LinkedIn blocked the profiles of several U.S. journalists from the company’s China-based platform in September, according to news reports and tweets by some of those affected. Bethany Allen-Ebrahimian, a reporter on China for the news website Axios, and freelance writer Melissa Chan posted on Twitter that they received emails from LinkedIn stating that their public profiles would no longer be viewable in China due to the presence of “prohibited content.”
The messages did not indicate what content was prohibited and which legal authority deemed it so, instead only referencing the sections in which the allegedly prohibited content appeared. While the profiles were taken down in China, the LinkedIn notice shared by Allen-Ebrahimian said they will remain visible in the rest of the world. The messages added that the company would review the profiles’ accessibility in China if the journalists updated specified sections, noting that the decision to update “is yours.”
“By asking journalists to amend content that may reference subjects seen as ‘sensitive’ to the Chinese Communist Party in order to regain access to the Chinese version of LinkedIn, the company is facilitating the export of Chinese censorship of journalists globally,” said CPJ Program Coordinator Carlos Martinez de la Serna. “LinkedIn should not be playing a part in China’s drive to control dialogue around certain topics, but should instead be doing everything it can to push back against such mandates based on their obligations under business and human rights principles.”
The first widely reported case of profile blocking by LinkedIn, which is owned by Microsoft, was when Chinese human rights activist Fengsuo Zhou tweeted in January 2019 that he’d received correspondence from LinkedIn saying his profile had been taken down. In March 2021, the New York Times reported that LinkedIn was sanctioned by Chinese internet regulators for allegedly failing to control political content, requiring the company to suspend new sign-ups for 30 days and to submit a self-evaluation report to authorities. In recent months, a number of China analysts have reported that their profiles were also removed from LinkedIn’s China platform.
LinkedIn did not immediately respond to CPJ’s emailed requests for comment and questions on whether the profile blocks were initiated by LinkedIn based on an internal list of prohibited topics or whether Chinese authorities requested that certain profiles be scrubbed from the local version of the platform. In September, LinkedIn told Axios in a statement that it was “a global platform that respects the laws that apply to us, including adhering to Chinese government regulations for our localized version of LinkedIn in China.”

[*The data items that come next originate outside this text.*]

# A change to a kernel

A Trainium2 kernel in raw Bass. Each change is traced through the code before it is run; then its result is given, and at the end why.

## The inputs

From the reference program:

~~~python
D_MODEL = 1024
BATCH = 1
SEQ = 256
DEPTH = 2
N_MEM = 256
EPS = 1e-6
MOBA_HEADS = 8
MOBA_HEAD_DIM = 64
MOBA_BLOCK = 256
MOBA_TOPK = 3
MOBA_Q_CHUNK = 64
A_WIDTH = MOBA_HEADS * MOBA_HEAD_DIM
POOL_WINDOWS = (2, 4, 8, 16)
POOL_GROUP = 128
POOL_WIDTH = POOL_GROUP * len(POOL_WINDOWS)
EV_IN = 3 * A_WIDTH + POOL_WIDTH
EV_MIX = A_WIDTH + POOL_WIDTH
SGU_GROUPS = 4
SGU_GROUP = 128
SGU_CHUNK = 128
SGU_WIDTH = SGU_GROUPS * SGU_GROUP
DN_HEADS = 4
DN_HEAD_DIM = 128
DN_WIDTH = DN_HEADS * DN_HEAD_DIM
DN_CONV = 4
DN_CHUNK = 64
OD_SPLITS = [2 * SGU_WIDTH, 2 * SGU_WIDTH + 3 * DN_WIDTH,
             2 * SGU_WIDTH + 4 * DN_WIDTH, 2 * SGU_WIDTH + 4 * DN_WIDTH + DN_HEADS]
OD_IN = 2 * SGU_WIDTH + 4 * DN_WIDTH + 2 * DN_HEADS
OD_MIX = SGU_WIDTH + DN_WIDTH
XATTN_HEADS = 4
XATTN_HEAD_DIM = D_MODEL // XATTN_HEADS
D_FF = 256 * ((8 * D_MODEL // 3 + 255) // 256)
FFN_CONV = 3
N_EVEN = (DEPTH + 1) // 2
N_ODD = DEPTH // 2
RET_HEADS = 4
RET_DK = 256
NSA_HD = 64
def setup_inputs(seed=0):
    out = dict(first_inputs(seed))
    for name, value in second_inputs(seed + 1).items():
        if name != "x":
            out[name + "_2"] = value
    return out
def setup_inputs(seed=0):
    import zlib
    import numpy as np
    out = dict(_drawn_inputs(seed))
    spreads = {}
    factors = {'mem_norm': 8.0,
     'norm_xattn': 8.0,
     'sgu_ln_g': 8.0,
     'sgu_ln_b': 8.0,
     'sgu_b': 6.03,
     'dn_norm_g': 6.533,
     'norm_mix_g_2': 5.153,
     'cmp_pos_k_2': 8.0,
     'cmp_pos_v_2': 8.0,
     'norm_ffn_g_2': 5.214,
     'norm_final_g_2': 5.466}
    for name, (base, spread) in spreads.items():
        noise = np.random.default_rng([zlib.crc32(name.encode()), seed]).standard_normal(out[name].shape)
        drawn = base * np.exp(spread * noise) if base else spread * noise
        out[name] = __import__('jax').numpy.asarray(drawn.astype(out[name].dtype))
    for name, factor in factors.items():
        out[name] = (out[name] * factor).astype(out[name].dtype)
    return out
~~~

In a Zoom interview with CPJ, Allen-Ebrahimian—who Chinese authorities had previously refused a journalist visa—said she would not change her profile, even though she realized that this could affect her journalistic work in China. Allen-Ebrahimian said that a number of other people have reached out to her since posting about her experience on Twitter to say that they had had their profiles taken down in China as well.
Chan also told CPJ that she would not be changing her profile. In a phone interview via Signal, she said that she has been the subject of online abuse and disinformation campaigns since China’s refusal to renew her visa—likely in response to her reporting—forced her to leave Beijing in 2012. “In the grand scheme of intimidation I’ve faced, this (profile removal) is a relatively small infraction,” she said.